In this study, the authors aimed to investigate the mechanisms underlying the functional impairment of monocytes in severe malaria. They found that excessive lipid peroxidation during malaria led to increased levels of 4-HNE in monocytes. By using the 4-HNE antibody, they identified the target protein CYP4F11, which was conjugated with 4-HNE, resulting in the inhibition of CYP4F11 activity. This inhibition affected the metabolism of 15-HETE and ultimately led to the impairment of monocytes.

The study provides valuable insights into the understanding of how lipid peroxidation and the conjugation of CYP4F11 by 4-HNE contribute to monocyte dysfunction in severe malaria. However, there are a few suggestions to potentially enhance the quality of the manuscript.

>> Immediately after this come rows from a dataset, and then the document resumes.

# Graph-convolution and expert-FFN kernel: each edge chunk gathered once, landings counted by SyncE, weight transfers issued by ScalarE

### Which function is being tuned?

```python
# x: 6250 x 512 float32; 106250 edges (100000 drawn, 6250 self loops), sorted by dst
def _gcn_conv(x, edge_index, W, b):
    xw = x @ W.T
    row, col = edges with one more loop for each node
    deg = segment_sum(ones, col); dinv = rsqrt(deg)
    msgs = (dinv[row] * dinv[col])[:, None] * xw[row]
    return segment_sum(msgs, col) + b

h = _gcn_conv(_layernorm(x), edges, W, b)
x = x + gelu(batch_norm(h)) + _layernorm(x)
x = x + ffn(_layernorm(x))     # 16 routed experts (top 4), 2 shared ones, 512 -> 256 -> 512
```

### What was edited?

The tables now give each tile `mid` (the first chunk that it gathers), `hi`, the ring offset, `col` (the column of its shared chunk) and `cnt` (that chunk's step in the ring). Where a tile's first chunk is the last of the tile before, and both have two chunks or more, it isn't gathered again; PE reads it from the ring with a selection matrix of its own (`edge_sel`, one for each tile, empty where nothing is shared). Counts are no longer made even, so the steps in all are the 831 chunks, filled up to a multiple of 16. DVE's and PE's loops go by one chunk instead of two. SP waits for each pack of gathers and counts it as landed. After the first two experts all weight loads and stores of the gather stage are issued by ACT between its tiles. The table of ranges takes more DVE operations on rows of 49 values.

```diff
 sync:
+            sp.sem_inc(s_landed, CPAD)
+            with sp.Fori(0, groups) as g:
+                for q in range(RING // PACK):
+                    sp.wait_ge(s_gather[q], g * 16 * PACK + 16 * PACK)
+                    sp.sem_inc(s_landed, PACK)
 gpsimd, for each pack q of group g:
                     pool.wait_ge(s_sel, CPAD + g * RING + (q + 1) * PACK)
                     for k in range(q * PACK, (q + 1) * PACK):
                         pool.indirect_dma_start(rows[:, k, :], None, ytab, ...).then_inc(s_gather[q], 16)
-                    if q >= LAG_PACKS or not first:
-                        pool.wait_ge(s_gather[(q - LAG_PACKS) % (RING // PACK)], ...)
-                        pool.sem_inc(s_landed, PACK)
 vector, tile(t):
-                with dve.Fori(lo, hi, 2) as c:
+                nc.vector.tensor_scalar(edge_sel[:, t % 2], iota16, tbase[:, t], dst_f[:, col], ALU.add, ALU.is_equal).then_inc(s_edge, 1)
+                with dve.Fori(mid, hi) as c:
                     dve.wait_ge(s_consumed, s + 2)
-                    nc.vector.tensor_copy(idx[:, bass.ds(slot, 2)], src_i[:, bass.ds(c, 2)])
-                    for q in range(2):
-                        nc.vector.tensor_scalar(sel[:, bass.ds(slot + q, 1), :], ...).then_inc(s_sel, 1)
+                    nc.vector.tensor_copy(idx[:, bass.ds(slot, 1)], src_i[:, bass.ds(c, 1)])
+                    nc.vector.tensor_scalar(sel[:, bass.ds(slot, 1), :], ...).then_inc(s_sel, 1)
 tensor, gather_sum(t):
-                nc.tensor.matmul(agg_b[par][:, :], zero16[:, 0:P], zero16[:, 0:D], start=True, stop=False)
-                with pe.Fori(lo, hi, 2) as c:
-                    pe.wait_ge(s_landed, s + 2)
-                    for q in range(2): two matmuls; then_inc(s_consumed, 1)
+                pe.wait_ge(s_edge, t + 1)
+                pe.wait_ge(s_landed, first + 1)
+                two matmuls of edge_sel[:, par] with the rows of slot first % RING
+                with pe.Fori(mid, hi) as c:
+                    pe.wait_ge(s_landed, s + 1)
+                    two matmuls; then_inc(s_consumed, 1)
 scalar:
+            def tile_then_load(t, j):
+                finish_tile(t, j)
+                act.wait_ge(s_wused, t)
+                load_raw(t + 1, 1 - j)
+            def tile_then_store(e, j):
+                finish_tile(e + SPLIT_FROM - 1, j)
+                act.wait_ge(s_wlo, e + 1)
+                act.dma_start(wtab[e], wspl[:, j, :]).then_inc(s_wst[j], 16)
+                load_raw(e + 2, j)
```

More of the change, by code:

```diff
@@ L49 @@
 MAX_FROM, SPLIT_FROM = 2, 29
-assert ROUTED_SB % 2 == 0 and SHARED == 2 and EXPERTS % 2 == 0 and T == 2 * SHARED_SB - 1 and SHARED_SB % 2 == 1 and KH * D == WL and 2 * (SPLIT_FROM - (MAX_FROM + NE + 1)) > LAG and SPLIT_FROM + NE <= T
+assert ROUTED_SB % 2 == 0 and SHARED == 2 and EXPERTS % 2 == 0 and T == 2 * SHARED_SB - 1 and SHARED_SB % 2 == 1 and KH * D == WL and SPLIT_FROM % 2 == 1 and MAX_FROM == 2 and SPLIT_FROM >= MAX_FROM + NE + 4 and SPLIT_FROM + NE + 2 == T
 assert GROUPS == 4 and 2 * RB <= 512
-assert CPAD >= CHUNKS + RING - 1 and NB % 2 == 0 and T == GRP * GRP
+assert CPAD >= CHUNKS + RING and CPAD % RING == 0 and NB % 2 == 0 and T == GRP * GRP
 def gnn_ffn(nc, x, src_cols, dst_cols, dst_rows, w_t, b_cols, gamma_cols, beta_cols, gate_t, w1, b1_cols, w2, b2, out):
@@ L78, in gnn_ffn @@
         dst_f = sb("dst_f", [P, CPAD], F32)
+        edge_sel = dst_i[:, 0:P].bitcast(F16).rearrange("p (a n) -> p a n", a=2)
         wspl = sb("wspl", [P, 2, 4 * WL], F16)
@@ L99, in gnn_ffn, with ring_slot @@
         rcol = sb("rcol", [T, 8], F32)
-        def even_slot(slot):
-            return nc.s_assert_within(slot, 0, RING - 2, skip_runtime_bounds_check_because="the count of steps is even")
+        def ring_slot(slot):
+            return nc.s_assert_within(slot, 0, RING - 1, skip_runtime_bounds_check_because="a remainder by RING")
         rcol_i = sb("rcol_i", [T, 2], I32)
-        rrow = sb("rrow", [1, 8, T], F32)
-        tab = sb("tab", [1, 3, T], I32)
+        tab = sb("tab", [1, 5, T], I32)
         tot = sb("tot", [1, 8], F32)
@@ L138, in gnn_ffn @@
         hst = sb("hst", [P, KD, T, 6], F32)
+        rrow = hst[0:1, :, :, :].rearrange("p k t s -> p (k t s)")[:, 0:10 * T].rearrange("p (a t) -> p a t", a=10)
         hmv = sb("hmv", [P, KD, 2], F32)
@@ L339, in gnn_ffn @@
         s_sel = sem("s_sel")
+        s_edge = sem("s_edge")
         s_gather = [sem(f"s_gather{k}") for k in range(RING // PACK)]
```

1. Could you draw a diagram to describe the mechanism of how 4-HNE and CYP4F11 are involved in the malaria derived monocyte immune imbalances? I think that will impress the readers.

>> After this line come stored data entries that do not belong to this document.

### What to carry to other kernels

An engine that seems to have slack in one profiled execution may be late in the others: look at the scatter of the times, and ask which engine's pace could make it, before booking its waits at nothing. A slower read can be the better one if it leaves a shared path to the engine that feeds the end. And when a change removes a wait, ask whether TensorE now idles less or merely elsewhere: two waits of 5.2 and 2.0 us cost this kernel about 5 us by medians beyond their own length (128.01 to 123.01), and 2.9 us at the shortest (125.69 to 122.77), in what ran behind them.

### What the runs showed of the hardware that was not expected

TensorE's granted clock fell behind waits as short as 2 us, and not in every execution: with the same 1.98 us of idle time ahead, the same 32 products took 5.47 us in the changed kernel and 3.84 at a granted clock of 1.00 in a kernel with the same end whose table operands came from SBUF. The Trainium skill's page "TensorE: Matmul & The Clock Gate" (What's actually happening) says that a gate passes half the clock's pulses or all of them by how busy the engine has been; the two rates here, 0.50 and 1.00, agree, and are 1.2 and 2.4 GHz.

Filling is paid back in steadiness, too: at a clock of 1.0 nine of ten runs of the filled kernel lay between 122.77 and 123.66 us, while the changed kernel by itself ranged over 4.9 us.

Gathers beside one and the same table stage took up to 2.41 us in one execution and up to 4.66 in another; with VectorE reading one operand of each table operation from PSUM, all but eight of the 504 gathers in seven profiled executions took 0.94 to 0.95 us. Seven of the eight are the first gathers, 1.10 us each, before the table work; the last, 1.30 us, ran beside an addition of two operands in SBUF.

2. Could you insert the full name of ROS, TLR4? It will be helpful to the readers who are not familiar with them.

3. There are some gaps in the result section, could you explain why you perform the experiment following the last result? For example, why did you check the antigen expression? And adding some background information of these antigens may be better. Did you find some antigen expression pattern is different from these in figure 9? Any selective regulation?

4. A space in line 99 is missing.

5. Some typos in line 157, 162, 173, 283.

6. The font size in Figure 3 legend is not uniform.

7. Line 372-373, please add more details to help readers understand what you are doing.

8. In Table 1, 12-HETE should be the ideal substate of CYP4F11 based on the Kd, while 15-HETE was used to evaluate the inhibition of monocyte oxidative burst in figure 8. Could you explain why you chose 15-HETE but not 12-HETE?

The quality of the English language is fine, with only some typos that need to be corrected.

Author Response

1. Could you draw a diagram to describe the mechanism of how 4-HNE and CYP4F11 are involved in the malaria derived monocyte immune imbalances? I think that will impress the readers.

Yes. In the graphical Abstract we drawn the diagram representing the 4-HNE and CYP4F11 interaction leading to monocyte long-term suppression.

 2. Could you insert the full name of ROS, TLR4? It will be helpful to the readers who are not familiar with them.

Done

3. There are some gaps in the result section, could you explain why you perform the experiment following the last result? For example, why did you check the antigen expression? And adding some background information of these antigens may be better. Did you find some antigen expression pattern is different from these in figure 9? Any selective regulation?

As last result we performed the test of monocyte differentiation in dendritic cells, important functional feature of monocytes. To monitor correct differentiation, cell surface expression of numerous markers was monitored. 15-HETE accumulation was shown here as suppressive factor for this process. Expression pattern is shown in Figure 9, confirming firstly the inhibition of differentiation, plausibly due to PPAR-gamma activation by 15-HETE. Possible selective regulation we plan to study in our further research.

 We expanded this experimental part in the text, explaining the mean of performed experiment and describing the antigens with background information.

4. A space in line 99 is missing.

Corrected

5. Some typos in line 157, 162, 173, 283.

Corrected

6. The font size in Figure 3 legend is not uniform.

Corrected

7. Line 372-373, please add more details to help readers understand what you are doing.

We added the explanation in the line 376.

8. In Table 1, 12-HETE should be the ideal substate of CYP4F11 based on the Kd, while 15-HETE was used to evaluate the inhibition of monocyte oxidative burst in figure 8. Could you explain why you chose 15-HETE but not 12-HETE?

We used 15-HETE for experiments shown in Fig 8 for the reason, that 15-HETE is more studied in the literature and it seems more important for immune regulation. Further experiments with 12-HETE are planned.